## Task input
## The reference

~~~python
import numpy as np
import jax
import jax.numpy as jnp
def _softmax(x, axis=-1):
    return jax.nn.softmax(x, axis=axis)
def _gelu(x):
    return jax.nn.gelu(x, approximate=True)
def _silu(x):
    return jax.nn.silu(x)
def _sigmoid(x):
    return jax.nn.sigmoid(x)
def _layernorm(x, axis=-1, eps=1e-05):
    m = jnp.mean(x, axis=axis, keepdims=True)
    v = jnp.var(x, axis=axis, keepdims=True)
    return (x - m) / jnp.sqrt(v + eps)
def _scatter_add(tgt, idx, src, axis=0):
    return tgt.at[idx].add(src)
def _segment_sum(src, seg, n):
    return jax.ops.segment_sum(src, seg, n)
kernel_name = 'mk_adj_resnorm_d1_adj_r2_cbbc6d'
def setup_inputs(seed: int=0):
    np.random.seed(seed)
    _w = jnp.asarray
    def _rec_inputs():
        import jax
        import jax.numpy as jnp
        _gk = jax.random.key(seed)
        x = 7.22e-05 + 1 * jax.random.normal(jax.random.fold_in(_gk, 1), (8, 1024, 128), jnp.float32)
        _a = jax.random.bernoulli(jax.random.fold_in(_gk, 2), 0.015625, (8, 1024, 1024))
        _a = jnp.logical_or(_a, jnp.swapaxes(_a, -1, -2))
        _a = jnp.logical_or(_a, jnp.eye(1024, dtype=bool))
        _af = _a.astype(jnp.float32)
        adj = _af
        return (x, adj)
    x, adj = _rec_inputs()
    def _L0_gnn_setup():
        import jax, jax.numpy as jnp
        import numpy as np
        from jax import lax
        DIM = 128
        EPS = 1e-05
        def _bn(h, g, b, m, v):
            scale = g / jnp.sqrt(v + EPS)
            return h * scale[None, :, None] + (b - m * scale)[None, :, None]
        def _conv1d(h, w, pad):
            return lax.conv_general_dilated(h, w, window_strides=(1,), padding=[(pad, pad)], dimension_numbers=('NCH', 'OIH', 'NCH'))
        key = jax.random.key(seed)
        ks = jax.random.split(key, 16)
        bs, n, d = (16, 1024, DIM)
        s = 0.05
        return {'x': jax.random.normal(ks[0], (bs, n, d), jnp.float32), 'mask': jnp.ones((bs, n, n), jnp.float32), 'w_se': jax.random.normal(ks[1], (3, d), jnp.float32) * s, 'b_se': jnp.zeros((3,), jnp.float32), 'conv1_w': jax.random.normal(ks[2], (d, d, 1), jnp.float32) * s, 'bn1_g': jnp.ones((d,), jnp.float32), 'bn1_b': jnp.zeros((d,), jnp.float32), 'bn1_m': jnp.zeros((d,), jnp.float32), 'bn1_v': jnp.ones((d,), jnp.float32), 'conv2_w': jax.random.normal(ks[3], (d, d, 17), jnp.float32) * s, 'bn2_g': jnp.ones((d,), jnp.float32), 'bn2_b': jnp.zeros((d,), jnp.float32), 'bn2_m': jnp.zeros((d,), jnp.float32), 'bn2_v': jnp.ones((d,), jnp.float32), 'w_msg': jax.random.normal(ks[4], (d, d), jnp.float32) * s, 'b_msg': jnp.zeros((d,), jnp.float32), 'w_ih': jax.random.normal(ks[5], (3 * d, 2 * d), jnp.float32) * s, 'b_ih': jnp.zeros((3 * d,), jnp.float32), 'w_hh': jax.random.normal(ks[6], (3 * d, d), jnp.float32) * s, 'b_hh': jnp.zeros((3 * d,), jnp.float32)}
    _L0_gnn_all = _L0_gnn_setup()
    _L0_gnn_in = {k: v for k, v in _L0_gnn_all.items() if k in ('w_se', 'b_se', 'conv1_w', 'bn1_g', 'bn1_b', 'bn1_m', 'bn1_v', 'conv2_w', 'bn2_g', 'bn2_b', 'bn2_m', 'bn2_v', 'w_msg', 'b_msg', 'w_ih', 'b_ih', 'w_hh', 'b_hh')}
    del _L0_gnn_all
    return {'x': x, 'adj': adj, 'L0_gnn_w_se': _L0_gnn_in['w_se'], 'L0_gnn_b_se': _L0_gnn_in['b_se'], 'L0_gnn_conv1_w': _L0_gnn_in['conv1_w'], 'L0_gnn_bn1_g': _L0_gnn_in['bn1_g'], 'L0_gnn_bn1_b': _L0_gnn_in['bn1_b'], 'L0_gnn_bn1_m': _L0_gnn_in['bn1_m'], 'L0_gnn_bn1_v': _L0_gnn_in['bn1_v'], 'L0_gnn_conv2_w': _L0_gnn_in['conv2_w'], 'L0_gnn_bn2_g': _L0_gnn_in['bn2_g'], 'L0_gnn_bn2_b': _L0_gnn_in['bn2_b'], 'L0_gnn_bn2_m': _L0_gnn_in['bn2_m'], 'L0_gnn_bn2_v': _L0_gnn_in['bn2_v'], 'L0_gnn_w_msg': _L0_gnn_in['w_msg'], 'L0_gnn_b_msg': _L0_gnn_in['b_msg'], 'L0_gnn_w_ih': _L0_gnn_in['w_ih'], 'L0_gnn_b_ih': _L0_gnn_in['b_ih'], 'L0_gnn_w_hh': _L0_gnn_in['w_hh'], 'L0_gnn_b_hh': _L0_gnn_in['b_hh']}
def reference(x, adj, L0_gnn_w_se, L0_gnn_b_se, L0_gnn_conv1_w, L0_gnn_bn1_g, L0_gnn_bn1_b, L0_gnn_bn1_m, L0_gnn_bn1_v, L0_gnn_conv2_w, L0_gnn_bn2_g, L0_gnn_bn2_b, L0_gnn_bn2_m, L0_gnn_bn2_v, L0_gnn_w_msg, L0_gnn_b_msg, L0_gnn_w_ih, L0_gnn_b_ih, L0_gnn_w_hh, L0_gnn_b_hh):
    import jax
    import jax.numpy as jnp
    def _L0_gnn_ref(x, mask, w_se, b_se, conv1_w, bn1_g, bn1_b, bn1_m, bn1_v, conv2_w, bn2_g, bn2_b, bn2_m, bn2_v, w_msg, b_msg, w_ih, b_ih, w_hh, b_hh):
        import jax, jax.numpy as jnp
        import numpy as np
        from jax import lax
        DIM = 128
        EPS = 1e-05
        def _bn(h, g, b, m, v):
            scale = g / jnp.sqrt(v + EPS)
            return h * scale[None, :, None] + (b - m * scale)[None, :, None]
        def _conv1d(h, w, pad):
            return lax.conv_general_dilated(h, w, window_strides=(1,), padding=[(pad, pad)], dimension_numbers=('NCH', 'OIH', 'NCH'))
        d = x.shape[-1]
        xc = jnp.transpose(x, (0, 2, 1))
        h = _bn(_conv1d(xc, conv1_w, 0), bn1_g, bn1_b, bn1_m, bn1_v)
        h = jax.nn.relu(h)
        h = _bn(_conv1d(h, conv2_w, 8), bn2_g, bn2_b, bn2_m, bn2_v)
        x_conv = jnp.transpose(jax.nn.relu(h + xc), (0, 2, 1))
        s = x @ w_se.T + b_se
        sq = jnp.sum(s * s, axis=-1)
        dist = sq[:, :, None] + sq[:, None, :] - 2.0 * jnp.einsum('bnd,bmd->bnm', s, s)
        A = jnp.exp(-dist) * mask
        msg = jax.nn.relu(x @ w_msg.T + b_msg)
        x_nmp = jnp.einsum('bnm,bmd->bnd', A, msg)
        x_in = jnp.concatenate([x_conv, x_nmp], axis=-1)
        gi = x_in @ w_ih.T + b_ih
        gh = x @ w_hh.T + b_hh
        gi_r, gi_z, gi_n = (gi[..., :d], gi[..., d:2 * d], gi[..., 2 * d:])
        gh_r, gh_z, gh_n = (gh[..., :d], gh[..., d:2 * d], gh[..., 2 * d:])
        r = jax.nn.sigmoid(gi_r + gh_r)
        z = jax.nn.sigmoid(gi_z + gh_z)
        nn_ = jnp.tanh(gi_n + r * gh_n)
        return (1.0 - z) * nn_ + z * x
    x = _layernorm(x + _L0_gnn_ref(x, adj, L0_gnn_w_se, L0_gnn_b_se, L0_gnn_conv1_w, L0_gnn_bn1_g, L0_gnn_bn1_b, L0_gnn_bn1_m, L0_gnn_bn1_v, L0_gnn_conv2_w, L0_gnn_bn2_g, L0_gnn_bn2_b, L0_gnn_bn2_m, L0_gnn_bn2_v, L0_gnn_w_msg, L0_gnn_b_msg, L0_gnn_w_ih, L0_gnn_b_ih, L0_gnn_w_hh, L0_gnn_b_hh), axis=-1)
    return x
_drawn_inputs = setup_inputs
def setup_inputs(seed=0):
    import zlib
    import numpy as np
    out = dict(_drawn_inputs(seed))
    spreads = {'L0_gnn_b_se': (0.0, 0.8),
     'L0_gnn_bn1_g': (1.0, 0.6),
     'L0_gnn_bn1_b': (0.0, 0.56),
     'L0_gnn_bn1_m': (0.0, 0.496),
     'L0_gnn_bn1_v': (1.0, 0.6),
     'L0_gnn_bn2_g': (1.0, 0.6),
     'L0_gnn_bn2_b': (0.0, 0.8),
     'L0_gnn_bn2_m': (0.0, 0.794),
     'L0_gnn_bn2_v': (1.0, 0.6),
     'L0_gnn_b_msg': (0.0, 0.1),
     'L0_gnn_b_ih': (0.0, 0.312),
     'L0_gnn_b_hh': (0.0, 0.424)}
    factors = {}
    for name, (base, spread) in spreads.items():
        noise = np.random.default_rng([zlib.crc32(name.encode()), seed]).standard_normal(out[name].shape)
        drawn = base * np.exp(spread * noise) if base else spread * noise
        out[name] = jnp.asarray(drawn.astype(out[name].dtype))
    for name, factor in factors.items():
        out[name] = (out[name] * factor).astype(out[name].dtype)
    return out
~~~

## Task
Within the entries, find all lines holding "True" and copy each one.

## Solution below
    return jax.nn.gelu(x, approximate=True)
    m = jnp.mean(x, axis=axis, keepdims=True)
    v = jnp.var(x, axis=axis, keepdims=True)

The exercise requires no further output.